Task prompt: Lift every line from the entries that includes the word "base".

Stored entries:

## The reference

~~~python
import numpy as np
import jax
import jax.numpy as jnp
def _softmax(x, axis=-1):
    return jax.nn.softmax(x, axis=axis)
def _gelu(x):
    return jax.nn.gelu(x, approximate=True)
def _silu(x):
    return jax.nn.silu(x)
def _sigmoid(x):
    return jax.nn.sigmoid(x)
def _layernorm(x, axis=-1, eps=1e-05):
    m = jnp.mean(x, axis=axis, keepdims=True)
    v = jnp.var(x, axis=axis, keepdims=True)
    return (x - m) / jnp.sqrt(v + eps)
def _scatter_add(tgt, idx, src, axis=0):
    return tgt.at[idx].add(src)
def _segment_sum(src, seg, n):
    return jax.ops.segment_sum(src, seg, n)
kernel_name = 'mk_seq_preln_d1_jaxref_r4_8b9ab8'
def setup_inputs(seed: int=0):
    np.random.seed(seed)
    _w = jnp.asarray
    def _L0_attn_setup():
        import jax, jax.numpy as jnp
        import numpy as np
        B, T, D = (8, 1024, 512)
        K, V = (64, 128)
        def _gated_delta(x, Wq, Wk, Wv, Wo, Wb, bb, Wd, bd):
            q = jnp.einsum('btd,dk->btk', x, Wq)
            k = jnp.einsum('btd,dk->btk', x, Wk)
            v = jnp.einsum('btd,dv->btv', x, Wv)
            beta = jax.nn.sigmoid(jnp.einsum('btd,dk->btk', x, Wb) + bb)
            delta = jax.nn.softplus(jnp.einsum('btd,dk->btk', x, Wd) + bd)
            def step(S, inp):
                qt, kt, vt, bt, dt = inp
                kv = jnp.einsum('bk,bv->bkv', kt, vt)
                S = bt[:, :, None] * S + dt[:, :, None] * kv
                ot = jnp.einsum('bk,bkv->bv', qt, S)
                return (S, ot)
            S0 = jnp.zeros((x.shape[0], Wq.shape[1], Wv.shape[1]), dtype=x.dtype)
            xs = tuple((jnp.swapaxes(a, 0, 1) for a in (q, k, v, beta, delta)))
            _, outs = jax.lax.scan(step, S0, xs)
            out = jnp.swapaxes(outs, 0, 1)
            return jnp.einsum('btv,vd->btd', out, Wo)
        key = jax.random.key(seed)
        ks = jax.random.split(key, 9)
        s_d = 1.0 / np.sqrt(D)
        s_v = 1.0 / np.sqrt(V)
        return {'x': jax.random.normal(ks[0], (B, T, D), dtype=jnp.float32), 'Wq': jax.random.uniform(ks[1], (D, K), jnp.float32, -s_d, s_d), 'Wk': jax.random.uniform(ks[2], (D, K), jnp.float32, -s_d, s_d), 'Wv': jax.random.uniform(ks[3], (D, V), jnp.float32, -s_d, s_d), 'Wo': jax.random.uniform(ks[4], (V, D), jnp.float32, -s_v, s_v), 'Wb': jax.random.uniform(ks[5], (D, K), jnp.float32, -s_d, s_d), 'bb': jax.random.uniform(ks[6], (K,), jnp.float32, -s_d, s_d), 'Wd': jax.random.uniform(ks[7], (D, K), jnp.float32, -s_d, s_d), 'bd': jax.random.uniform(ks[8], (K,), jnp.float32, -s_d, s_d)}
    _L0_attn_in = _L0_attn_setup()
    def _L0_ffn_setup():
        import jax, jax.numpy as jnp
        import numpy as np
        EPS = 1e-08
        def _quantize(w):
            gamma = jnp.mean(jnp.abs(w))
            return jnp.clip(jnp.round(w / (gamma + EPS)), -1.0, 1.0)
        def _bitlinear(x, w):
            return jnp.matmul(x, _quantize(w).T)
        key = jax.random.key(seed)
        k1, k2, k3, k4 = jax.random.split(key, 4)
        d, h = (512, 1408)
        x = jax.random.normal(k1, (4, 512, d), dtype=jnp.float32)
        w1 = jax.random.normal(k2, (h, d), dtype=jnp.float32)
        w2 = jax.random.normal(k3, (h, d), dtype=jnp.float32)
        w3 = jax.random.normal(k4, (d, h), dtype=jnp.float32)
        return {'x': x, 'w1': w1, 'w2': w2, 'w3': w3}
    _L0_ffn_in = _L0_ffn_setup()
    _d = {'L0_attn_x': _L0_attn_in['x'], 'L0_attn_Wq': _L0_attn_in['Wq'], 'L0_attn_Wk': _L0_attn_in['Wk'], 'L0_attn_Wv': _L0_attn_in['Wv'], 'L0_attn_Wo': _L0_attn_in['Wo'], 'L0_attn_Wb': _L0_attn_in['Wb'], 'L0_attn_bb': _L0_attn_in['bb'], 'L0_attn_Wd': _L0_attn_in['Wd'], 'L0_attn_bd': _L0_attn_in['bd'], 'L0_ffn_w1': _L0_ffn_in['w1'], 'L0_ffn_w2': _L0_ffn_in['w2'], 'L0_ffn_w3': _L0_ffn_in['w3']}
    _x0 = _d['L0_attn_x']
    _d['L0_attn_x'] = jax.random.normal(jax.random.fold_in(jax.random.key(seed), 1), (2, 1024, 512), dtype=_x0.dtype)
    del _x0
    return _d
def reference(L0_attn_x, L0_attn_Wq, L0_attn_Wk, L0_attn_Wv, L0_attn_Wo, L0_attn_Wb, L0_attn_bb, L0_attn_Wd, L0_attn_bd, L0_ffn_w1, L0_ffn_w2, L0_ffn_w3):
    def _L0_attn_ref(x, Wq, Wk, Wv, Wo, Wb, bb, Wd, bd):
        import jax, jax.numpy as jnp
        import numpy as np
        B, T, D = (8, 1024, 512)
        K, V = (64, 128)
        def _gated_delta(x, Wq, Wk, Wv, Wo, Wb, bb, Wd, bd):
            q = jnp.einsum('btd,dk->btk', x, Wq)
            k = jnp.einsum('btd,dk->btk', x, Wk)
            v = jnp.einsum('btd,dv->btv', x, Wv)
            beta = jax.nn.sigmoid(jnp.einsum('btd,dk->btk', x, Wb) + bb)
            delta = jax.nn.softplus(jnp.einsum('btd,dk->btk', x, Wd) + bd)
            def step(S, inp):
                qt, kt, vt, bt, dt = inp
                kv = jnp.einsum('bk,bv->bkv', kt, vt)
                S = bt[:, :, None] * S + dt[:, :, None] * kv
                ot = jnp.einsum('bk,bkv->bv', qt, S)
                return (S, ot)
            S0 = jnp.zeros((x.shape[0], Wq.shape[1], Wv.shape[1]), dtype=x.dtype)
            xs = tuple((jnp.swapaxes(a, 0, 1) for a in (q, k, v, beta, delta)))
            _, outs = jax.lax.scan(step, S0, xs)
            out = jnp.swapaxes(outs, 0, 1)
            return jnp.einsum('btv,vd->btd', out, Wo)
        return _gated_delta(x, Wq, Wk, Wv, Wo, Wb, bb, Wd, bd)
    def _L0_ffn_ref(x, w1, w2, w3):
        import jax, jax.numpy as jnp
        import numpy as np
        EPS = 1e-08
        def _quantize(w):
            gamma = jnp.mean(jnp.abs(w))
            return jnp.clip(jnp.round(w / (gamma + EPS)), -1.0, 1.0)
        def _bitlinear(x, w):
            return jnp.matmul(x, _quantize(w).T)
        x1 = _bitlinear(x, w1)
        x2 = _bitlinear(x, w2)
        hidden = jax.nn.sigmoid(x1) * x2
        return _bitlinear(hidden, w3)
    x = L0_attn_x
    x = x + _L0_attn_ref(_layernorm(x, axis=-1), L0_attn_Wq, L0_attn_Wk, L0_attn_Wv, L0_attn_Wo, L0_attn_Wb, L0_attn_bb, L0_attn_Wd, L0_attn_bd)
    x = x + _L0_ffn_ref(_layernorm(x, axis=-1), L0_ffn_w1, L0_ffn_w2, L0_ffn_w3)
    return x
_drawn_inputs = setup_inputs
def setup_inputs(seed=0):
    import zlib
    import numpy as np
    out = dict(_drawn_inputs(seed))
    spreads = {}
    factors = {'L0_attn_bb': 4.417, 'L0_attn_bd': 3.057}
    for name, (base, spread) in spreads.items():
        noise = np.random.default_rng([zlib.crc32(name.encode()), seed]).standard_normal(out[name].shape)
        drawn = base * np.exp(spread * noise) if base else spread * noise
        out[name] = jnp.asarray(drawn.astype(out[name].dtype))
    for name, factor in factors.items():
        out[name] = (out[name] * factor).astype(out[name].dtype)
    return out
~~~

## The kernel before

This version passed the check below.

The completed task:
    for name, (base, spread) in spreads.items():
        drawn = base * np.exp(spread * noise) if base else spread * noise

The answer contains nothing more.